**RECORDS SUPPLIED**.
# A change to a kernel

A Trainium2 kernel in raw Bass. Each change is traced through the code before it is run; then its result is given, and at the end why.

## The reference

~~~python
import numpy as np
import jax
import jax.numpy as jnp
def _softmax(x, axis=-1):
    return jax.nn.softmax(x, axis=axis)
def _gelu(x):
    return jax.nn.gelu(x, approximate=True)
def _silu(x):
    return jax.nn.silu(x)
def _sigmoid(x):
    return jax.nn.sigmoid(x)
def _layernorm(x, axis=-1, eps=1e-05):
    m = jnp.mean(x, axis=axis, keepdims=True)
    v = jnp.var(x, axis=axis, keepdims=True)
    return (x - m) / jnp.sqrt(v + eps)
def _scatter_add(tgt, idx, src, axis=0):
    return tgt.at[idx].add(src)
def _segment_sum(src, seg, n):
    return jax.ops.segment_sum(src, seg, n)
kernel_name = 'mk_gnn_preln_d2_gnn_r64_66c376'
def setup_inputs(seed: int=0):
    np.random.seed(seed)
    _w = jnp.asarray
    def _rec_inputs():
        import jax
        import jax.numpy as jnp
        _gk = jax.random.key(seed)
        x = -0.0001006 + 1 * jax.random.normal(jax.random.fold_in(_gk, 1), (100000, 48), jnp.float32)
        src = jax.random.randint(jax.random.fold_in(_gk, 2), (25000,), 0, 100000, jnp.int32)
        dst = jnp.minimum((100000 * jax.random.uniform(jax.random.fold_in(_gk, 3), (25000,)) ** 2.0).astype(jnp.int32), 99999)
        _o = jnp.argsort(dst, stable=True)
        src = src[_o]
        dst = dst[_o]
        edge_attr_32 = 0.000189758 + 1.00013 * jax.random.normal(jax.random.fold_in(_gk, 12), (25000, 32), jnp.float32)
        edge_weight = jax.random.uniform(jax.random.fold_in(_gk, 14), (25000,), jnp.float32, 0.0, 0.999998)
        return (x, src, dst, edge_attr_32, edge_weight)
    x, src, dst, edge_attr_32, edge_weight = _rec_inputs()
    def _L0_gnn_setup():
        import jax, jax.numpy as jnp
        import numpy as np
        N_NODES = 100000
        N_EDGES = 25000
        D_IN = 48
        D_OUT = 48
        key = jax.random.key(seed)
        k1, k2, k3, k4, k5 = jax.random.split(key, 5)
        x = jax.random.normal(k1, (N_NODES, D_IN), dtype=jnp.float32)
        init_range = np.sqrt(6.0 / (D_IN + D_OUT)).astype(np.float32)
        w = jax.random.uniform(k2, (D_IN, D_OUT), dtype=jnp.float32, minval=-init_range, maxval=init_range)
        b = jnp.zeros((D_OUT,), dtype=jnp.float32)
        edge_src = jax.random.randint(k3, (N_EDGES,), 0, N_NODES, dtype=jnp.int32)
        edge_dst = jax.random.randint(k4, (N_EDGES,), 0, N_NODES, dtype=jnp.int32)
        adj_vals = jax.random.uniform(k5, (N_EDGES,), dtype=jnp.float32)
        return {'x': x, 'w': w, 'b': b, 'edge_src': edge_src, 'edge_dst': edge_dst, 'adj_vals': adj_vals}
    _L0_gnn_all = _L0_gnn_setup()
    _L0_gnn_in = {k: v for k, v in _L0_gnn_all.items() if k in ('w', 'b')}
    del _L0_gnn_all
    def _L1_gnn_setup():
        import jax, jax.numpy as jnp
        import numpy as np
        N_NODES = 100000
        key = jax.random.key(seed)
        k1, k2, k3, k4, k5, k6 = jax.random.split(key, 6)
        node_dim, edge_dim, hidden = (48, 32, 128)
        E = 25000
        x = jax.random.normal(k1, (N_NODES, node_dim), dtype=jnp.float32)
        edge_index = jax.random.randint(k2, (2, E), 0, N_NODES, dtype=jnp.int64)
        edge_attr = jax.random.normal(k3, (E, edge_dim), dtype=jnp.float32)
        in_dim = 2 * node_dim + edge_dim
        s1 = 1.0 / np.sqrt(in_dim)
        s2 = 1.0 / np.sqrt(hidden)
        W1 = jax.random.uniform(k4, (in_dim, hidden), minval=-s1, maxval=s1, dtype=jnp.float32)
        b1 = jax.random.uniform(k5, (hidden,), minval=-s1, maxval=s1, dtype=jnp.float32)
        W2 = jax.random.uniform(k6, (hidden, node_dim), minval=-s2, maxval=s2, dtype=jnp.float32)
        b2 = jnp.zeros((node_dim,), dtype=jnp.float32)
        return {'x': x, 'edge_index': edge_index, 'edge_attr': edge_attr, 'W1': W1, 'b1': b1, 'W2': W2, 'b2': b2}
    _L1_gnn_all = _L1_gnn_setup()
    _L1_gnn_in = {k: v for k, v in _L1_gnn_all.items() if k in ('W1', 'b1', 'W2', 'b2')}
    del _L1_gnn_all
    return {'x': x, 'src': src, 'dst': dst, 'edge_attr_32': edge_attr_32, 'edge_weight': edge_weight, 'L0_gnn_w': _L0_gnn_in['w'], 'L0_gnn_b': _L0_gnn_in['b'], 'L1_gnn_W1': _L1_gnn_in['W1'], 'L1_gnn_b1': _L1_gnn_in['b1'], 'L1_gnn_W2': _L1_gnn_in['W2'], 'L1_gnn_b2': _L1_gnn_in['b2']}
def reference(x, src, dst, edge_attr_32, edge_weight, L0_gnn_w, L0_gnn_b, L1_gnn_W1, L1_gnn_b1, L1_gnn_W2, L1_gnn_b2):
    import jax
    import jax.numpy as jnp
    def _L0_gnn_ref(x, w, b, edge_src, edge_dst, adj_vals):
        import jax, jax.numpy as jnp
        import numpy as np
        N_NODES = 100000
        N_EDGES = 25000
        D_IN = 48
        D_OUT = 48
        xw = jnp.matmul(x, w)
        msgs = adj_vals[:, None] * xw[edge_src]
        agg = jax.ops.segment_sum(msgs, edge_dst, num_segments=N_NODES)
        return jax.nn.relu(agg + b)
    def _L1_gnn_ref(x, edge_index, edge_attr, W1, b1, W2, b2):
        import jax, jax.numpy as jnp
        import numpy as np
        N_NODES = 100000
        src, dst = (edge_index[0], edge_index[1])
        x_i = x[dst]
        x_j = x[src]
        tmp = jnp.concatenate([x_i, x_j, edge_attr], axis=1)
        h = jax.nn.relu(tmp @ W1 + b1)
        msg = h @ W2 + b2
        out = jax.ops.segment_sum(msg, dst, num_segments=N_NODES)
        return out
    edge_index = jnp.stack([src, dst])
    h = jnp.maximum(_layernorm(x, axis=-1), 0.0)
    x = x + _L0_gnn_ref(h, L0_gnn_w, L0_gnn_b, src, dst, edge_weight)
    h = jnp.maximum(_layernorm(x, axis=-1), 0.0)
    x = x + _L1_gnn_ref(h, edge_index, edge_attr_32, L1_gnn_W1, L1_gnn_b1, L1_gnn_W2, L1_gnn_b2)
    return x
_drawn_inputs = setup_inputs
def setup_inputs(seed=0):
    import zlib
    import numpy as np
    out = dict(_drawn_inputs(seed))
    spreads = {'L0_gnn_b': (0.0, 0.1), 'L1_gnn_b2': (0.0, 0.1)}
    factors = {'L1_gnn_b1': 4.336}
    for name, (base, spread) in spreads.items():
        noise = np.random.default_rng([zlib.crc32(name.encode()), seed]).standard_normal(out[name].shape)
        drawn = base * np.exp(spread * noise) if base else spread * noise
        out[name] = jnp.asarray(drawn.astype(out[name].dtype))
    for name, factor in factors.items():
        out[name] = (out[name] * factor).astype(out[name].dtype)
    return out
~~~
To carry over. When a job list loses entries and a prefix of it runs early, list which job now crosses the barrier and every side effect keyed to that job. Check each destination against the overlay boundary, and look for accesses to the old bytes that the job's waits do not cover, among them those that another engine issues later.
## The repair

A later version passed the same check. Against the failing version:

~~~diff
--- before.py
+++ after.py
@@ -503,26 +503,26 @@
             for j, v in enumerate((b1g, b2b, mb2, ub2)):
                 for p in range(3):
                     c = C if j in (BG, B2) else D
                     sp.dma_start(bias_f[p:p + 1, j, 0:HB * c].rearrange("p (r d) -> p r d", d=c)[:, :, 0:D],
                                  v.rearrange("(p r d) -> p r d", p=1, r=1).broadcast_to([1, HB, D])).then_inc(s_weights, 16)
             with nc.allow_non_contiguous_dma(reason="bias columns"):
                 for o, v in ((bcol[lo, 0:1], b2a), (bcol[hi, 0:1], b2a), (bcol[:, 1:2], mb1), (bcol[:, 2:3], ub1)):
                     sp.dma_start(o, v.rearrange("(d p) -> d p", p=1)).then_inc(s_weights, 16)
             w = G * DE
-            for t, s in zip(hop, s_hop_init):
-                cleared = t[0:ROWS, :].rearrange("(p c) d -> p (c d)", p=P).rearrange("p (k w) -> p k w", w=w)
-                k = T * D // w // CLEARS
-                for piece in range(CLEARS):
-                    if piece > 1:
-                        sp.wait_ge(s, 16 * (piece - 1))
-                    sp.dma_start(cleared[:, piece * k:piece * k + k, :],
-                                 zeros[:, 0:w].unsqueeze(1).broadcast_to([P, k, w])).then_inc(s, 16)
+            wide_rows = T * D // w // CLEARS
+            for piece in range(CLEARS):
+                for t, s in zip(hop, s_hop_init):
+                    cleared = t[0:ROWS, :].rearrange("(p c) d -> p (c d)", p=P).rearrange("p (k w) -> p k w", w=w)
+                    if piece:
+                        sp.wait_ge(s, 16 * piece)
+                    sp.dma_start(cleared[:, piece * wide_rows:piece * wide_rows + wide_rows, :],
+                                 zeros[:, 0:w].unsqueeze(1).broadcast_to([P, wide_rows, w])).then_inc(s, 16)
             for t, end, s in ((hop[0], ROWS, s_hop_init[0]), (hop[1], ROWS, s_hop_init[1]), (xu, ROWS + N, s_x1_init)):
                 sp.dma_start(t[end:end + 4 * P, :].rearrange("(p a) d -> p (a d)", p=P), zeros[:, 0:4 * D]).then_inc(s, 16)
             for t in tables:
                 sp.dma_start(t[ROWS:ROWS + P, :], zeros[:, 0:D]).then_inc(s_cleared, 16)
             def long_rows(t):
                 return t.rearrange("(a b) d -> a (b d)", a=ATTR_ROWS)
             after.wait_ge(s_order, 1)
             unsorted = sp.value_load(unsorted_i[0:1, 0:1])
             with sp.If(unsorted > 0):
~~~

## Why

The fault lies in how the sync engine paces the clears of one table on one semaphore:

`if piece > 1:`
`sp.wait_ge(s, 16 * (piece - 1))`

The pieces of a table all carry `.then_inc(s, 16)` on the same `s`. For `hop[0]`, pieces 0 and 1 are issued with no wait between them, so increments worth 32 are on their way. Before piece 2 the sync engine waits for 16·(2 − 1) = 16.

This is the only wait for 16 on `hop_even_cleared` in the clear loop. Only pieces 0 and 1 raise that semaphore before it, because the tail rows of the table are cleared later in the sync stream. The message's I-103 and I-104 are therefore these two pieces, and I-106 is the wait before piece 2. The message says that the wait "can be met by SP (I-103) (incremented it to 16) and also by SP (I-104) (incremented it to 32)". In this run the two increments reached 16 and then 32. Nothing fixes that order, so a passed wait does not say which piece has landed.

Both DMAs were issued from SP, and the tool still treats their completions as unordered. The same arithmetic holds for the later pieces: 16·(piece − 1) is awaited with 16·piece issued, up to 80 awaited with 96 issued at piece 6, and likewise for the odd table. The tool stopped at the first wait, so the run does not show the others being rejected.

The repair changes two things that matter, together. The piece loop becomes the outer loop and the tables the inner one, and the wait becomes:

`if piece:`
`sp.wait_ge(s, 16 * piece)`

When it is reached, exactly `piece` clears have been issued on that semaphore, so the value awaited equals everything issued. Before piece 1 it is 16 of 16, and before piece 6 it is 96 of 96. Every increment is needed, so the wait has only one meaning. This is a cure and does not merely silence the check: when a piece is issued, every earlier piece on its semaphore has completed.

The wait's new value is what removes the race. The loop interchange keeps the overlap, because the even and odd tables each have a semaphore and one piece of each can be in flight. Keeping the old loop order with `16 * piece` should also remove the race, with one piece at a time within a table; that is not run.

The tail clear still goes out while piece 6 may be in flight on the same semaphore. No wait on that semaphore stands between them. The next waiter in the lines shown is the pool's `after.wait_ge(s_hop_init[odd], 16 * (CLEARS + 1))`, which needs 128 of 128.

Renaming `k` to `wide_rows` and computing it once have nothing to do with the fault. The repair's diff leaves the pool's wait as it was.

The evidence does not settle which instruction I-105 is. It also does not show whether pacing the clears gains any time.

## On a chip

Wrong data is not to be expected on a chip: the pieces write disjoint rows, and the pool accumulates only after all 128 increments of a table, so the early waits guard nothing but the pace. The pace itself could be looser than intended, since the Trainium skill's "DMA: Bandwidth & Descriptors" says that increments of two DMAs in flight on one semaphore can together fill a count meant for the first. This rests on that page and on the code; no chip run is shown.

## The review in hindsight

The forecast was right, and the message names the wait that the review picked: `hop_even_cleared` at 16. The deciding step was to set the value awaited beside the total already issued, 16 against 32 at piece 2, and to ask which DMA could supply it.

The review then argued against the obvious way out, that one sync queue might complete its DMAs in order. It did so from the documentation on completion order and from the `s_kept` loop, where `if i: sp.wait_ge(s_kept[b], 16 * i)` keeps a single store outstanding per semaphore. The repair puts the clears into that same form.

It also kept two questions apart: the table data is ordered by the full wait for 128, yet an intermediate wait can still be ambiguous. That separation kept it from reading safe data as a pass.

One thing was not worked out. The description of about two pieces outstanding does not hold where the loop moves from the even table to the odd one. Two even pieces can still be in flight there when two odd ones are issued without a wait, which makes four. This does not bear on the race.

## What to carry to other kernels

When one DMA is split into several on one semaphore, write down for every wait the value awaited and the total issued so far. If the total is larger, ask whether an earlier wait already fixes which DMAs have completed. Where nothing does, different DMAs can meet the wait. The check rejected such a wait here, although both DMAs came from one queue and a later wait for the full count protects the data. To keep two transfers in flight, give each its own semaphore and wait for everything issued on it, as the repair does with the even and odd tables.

**YOUR INSTRUCTIONS**.
Begin with the first line of the records and finish with the line containing "edge_attr_32 = 0.000189758". Reproduce those lines exactly, both ends included, and nothing else.

**ANSWER TO THIS PROBLEM**.
# A change to a kernel

A Trainium2 kernel in raw Bass. Each change is traced through the code before it is run; then its result is given, and at the end why.

## The reference

~~~python
import numpy as np
import jax
import jax.numpy as jnp
def _softmax(x, axis=-1):
    return jax.nn.softmax(x, axis=axis)
def _gelu(x):
    return jax.nn.gelu(x, approximate=True)
def _silu(x):
    return jax.nn.silu(x)
def _sigmoid(x):
    return jax.nn.sigmoid(x)
def _layernorm(x, axis=-1, eps=1e-05):
    m = jnp.mean(x, axis=axis, keepdims=True)
    v = jnp.var(x, axis=axis, keepdims=True)
    return (x - m) / jnp.sqrt(v + eps)
def _scatter_add(tgt, idx, src, axis=0):
    return tgt.at[idx].add(src)
def _segment_sum(src, seg, n):
    return jax.ops.segment_sum(src, seg, n)
kernel_name = 'mk_gnn_preln_d2_gnn_r64_66c376'
def setup_inputs(seed: int=0):
    np.random.seed(seed)
    _w = jnp.asarray
    def _rec_inputs():
        import jax
        import jax.numpy as jnp
        _gk = jax.random.key(seed)
        x = -0.0001006 + 1 * jax.random.normal(jax.random.fold_in(_gk, 1), (100000, 48), jnp.float32)
        src = jax.random.randint(jax.random.fold_in(_gk, 2), (25000,), 0, 100000, jnp.int32)
        dst = jnp.minimum((100000 * jax.random.uniform(jax.random.fold_in(_gk, 3), (25000,)) ** 2.0).astype(jnp.int32), 99999)
        _o = jnp.argsort(dst, stable=True)
        src = src[_o]
        dst = dst[_o]
        edge_attr_32 = 0.000189758 + 1.00013 * jax.random.normal(jax.random.fold_in(_gk, 12), (25000, 32), jnp.float32)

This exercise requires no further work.